*** DATA FOR THE TASK

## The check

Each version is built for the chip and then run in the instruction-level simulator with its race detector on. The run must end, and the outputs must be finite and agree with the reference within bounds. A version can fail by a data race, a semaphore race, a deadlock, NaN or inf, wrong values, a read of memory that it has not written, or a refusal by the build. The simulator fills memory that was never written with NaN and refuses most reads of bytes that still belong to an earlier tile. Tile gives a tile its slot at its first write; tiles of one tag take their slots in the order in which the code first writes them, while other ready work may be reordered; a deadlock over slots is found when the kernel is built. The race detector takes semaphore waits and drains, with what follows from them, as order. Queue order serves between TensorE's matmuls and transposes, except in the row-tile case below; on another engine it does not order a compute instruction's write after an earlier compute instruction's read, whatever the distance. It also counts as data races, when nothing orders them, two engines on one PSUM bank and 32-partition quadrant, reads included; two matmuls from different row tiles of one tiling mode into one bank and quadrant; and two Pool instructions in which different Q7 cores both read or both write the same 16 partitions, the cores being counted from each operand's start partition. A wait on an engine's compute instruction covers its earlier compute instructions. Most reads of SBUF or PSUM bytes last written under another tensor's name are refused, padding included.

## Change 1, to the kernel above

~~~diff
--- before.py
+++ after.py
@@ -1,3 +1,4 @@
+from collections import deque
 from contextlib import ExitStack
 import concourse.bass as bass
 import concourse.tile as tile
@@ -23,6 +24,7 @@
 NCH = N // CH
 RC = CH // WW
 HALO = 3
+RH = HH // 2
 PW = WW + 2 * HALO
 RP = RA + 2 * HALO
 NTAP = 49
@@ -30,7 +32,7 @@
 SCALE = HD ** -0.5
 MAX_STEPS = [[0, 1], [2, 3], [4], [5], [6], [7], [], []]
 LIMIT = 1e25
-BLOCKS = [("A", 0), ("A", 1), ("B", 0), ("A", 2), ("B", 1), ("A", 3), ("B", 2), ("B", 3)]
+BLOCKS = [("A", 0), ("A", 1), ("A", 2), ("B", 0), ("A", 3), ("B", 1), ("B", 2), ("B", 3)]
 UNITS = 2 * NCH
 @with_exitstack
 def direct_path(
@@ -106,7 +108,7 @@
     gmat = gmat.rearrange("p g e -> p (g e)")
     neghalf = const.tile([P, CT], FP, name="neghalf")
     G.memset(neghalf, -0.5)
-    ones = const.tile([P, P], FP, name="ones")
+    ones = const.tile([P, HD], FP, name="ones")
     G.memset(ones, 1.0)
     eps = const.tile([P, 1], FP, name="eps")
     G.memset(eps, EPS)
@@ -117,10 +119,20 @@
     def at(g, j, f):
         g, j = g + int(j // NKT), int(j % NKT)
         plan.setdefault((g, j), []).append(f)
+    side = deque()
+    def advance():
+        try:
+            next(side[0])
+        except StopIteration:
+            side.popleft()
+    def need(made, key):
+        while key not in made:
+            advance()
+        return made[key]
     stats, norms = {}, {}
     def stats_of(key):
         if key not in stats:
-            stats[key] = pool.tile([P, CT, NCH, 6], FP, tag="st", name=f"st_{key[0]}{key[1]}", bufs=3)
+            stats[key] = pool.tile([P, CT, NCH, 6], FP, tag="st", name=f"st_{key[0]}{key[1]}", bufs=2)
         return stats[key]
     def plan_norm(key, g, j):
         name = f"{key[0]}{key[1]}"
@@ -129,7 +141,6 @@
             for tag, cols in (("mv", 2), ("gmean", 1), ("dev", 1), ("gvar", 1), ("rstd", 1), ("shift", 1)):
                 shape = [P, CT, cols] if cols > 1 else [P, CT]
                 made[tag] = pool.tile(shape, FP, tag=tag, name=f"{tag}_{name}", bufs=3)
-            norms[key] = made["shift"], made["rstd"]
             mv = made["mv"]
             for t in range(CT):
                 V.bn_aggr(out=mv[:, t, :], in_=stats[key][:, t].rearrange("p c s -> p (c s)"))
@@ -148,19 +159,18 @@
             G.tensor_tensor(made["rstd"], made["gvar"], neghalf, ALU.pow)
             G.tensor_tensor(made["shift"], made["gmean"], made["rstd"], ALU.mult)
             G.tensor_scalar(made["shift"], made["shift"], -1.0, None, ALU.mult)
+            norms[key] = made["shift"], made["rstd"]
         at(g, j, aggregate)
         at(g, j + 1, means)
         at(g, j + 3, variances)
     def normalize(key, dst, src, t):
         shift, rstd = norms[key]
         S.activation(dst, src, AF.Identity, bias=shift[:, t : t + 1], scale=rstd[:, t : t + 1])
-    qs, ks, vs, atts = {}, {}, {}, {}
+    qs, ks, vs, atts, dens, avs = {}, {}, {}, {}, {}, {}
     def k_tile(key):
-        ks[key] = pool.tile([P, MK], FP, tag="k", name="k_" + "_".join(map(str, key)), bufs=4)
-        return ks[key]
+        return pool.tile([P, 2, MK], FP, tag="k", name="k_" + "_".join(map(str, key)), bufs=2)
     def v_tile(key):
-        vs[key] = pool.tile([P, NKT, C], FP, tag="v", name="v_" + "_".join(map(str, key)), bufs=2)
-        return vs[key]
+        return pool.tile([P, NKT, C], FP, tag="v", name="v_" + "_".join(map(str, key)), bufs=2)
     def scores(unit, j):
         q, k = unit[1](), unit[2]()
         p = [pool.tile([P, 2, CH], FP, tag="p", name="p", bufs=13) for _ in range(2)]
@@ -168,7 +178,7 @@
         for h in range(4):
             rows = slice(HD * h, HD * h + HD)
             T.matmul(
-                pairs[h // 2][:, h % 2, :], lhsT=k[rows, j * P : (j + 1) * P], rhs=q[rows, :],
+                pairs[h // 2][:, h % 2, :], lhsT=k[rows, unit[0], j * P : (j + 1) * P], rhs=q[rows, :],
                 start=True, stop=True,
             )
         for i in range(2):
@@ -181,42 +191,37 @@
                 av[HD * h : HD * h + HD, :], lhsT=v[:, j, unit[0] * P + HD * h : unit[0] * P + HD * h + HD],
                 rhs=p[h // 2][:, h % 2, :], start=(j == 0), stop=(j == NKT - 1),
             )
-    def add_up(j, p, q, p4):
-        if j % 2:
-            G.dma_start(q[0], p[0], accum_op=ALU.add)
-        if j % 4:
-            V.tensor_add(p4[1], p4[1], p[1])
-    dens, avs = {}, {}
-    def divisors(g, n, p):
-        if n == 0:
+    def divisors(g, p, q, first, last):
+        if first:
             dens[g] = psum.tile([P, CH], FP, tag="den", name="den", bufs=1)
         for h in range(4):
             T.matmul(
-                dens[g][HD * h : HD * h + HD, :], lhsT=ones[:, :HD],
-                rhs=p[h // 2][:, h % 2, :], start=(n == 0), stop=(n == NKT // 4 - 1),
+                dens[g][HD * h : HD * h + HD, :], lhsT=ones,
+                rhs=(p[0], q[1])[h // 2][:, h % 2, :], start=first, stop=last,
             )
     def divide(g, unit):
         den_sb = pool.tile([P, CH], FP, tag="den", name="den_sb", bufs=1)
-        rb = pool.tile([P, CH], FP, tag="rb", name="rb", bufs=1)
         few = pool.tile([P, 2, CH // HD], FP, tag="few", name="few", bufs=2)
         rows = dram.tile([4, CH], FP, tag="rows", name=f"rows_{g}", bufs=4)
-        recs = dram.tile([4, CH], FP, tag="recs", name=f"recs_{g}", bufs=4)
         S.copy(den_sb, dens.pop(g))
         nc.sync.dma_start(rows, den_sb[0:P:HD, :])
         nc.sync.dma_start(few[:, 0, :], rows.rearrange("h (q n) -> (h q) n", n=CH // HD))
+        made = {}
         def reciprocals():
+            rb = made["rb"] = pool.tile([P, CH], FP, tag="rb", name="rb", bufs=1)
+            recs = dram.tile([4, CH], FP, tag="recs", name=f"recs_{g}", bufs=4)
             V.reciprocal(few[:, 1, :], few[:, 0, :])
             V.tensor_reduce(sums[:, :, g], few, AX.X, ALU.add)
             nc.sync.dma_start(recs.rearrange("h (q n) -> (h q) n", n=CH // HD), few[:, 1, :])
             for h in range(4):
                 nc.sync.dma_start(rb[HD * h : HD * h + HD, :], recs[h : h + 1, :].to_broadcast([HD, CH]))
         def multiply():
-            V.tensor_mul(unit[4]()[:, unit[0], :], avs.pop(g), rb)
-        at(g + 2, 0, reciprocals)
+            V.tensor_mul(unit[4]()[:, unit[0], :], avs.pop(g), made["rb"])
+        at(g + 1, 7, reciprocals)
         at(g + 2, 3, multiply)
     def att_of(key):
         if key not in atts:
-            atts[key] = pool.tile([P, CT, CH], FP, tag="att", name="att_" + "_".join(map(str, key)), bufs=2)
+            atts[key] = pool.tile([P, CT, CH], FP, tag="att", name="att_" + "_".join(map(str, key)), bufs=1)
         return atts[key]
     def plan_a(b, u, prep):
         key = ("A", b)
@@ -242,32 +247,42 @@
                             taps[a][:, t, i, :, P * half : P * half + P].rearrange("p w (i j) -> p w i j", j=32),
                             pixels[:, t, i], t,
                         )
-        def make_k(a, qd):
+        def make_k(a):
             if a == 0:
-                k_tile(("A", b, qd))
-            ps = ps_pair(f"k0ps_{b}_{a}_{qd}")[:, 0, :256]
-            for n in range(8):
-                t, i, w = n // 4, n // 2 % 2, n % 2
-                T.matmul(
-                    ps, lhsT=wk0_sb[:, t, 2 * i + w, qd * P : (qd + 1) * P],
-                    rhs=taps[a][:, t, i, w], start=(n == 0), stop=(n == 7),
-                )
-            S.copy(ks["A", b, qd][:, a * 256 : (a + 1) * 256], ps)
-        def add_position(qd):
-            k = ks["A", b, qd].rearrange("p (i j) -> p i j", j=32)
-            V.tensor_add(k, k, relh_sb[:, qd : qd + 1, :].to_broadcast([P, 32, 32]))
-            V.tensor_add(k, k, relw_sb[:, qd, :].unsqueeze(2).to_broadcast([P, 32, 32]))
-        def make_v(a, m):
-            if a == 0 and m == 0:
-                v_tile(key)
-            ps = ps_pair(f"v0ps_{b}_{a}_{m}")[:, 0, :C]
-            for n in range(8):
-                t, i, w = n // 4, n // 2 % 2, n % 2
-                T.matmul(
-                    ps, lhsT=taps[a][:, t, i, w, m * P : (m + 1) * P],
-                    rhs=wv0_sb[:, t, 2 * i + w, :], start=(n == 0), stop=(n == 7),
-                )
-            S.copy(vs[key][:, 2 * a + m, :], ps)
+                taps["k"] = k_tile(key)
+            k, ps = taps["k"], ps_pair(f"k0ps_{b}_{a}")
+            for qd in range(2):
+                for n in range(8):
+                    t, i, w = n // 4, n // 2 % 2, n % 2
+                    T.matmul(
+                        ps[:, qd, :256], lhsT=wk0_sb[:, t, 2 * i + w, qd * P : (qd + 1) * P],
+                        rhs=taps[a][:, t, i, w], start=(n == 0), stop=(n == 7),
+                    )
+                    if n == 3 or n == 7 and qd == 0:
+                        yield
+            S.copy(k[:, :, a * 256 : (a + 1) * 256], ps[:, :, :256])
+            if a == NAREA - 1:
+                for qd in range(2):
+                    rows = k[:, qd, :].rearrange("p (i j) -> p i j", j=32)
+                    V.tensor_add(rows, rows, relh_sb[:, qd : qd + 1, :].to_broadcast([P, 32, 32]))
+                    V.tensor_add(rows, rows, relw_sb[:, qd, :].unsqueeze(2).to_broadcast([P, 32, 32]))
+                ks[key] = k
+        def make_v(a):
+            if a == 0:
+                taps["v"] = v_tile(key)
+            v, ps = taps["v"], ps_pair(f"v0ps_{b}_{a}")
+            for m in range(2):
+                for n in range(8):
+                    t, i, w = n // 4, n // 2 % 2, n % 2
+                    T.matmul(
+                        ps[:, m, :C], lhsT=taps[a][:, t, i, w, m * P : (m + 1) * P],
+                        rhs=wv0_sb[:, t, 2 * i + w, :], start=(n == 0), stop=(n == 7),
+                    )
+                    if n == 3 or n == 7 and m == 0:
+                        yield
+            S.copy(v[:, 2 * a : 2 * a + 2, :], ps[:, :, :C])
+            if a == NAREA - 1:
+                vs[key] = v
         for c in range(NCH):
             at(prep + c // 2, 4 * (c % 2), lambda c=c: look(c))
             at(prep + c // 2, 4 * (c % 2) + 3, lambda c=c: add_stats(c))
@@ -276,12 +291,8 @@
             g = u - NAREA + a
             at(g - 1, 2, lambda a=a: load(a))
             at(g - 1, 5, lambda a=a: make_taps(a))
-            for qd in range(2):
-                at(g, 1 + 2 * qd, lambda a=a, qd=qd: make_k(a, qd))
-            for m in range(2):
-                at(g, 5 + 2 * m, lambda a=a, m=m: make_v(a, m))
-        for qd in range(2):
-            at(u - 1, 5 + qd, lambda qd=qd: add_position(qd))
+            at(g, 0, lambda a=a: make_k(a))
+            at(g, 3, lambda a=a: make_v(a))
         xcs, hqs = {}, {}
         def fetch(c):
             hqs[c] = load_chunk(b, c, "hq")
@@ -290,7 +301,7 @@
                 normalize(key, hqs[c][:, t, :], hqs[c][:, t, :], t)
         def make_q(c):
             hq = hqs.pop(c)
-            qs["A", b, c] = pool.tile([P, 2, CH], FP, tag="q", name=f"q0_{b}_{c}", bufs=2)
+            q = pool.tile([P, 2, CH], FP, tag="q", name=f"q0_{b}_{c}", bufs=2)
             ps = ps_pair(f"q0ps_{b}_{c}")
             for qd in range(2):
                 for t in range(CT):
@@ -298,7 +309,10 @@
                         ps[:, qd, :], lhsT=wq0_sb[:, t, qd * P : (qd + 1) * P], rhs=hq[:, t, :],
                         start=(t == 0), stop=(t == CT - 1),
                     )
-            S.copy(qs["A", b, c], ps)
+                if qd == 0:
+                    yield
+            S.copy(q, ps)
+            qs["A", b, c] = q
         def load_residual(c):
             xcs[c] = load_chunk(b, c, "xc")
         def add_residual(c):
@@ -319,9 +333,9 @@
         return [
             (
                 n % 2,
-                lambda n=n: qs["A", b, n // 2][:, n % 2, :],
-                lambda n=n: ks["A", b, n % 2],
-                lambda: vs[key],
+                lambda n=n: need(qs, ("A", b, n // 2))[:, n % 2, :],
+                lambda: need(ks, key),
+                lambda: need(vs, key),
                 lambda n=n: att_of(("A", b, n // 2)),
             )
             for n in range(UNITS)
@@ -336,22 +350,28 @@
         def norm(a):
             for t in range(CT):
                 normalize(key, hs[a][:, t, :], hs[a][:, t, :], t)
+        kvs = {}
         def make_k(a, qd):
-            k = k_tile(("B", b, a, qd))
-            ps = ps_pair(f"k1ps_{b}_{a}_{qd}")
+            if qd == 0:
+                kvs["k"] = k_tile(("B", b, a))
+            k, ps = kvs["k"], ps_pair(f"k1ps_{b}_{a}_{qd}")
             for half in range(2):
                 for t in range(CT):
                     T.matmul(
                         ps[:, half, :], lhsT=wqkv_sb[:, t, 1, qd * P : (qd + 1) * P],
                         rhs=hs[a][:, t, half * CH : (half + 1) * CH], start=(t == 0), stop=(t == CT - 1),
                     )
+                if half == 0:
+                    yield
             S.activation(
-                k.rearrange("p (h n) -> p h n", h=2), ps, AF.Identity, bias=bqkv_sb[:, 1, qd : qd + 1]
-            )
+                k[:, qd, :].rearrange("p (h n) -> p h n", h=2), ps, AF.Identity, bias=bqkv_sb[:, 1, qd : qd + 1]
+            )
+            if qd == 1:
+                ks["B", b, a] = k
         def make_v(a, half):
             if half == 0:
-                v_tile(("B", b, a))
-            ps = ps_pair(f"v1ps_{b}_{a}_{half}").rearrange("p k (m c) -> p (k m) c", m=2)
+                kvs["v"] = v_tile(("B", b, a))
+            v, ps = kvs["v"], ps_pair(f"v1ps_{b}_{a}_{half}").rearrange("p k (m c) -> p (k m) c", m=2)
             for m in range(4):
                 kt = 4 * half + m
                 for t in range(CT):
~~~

******

Give back, word for word, only the lines above from the line holding "qd=qd: make_k(a, qd))" to the line holding "-298,7 +309,10 @@", both included.

-                at(g, 1 + 2 * qd, lambda a=a, qd=qd: make_k(a, qd))
-            for m in range(2):
-                at(g, 5 + 2 * m, lambda a=a, m=m: make_v(a, m))
-        for qd in range(2):
-            at(u - 1, 5 + qd, lambda qd=qd: add_position(qd))
+            at(g, 0, lambda a=a: make_k(a))
+            at(g, 3, lambda a=a: make_v(a))
         xcs, hqs = {}, {}
         def fetch(c):
             hqs[c] = load_chunk(b, c, "hq")
@@ -290,7 +301,7 @@
                 normalize(key, hqs[c][:, t, :], hqs[c][:, t, :], t)
         def make_q(c):
             hq = hqs.pop(c)
-            qs["A", b, c] = pool.tile([P, 2, CH], FP, tag="q", name=f"q0_{b}_{c}", bufs=2)
+            q = pool.tile([P, 2, CH], FP, tag="q", name=f"q0_{b}_{c}", bufs=2)
             ps = ps_pair(f"q0ps_{b}_{c}")
             for qd in range(2):
                 for t in range(CT):
@@ -298,7 +309,10 @@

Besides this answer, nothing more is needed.